TLDR: Create new DNS entry, keep old dns entry so clients can still hit jss, push wifi via non-mdm method, change url in JSS, fix ssl cert so CN=new url, sudo jamf removeMdmProfile to remove old mdm profile with old url, sudo jamf mdm to download updated mdm profile with new url.

Poseiden
New Contributor III

Thanks @mike.paul

My new plan:

  1. Add a DNS entry = jss.domain.com
  2. Change the URL in the JSS settings and change Tomcat certificate.
  3. Create a policy that would remove the MDM and re-enroll it
  4. Keep the old DNS active

ammonsc
Contributor II

@Poseiden Raising an old post from the grave I know but.... did the final plan work for you?

SFRANCIS004
New Contributor III

We discovered that we can't enroll iPads because the URL is not using the FQDN.

Thinking if we added an entry in the host file for the FQDN, then run jamf createconf the machines could still contact the JSS.

We're running JAMF 10.11, so any help is appreciated.

vfsupport_mac
New Contributor

Hi All,

I know this is old post.. But I am having issue in changing the Jamf url. I have followed the below steps.

1) DNS entry created for New URL. Both old and new url are getting resolved.
2) Changed the url in Jamf Pro settings - Jamf Pro URL and changed the tomcat certificate then restarted tomcat.
3) I am using Jamf inbuilt certificates for both old and new url.

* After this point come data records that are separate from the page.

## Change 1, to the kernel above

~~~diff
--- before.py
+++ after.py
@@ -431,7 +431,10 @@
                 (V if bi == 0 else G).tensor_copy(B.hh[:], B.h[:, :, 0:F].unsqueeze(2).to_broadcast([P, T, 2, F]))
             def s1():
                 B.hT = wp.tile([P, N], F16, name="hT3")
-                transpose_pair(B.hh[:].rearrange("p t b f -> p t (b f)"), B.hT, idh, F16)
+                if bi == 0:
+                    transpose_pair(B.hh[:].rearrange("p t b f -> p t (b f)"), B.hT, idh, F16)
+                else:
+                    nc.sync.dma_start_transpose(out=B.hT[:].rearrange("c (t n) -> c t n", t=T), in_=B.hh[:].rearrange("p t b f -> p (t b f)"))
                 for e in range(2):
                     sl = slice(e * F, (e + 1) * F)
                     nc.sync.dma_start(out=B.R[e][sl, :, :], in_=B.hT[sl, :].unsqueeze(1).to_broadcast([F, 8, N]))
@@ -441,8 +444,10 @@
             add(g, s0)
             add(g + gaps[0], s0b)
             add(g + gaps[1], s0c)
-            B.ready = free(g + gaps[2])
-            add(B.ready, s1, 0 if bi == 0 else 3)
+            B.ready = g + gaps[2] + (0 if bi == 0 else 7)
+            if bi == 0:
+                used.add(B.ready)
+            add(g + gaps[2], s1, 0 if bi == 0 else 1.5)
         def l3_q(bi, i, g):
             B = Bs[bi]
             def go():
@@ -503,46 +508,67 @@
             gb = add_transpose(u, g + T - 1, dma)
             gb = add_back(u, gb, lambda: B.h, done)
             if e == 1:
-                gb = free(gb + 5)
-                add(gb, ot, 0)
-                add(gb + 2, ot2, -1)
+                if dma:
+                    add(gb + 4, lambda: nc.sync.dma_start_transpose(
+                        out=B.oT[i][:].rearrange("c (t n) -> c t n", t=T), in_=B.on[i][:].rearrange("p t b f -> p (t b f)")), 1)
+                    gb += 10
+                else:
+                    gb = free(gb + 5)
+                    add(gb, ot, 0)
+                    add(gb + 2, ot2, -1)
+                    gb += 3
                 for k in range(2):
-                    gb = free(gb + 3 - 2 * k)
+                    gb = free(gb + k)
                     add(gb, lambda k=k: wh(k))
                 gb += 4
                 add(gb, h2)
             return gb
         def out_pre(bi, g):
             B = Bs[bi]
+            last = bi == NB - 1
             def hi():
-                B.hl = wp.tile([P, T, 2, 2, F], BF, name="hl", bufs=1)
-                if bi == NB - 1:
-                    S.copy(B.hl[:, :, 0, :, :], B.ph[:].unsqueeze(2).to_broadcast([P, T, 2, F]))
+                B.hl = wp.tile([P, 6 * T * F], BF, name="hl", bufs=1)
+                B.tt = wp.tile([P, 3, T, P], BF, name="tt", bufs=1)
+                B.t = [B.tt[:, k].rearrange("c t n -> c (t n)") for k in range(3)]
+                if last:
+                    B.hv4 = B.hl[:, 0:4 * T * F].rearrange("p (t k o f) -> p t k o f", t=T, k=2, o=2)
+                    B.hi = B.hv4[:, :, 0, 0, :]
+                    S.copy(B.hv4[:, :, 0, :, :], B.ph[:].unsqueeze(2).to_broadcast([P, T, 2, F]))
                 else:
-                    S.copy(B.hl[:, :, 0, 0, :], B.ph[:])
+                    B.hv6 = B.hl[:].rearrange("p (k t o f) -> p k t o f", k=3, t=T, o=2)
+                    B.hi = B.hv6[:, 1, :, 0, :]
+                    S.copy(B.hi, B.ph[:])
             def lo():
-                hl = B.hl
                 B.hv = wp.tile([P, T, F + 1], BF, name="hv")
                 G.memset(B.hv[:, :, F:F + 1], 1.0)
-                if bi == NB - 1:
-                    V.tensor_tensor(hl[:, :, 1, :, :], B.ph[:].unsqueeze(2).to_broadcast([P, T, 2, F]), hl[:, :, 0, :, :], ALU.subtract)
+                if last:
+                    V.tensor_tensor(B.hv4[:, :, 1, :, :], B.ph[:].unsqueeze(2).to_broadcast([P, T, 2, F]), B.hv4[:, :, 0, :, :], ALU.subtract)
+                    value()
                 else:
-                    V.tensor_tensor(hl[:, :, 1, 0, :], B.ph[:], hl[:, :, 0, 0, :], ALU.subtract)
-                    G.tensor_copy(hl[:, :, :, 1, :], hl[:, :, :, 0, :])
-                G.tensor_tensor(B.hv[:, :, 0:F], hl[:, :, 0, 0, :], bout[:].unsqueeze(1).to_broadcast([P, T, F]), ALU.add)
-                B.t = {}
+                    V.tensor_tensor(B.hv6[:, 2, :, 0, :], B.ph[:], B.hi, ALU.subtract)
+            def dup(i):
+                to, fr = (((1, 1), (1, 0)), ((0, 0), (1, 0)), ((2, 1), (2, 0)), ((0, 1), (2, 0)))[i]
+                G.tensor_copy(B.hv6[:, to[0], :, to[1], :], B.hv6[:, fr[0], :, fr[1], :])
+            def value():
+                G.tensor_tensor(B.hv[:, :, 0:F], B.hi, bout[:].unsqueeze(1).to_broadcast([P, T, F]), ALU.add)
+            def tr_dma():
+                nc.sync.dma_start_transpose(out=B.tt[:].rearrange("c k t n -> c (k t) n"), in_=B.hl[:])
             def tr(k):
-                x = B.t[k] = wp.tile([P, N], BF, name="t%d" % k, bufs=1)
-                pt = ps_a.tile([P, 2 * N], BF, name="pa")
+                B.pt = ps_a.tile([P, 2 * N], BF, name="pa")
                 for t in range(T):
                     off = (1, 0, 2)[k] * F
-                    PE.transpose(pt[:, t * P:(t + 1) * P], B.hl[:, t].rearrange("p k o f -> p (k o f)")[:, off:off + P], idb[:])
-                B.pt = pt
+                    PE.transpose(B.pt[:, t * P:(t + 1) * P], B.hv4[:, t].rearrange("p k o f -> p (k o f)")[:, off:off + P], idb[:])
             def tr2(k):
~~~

Now when devices trying to connect to Jamf I am getting "The jamf binary could not connect to the JSS because the web certificate is not trusted."

Any clues on how to resolve these situation will be helpful.

vfsupport_mac
New Contributor

Issue Resolved and were able to migrate all clients to New url without re-enrolment..

Adding to above steps. Created Public certificate with Both New and old urls and clients started communicating with Jamf Server. 



How Did you get the cert down to the computers?

karthikeyan_mac
Valued Contributor

@vfsupport_mac did you check the MDM profile renewal after migration ? 

vfsupport_mac
New Contributor

@karthikeyan_mac MDM profile is going to expire in few devices in this month and I am seeing MDM renewal issue on few devices.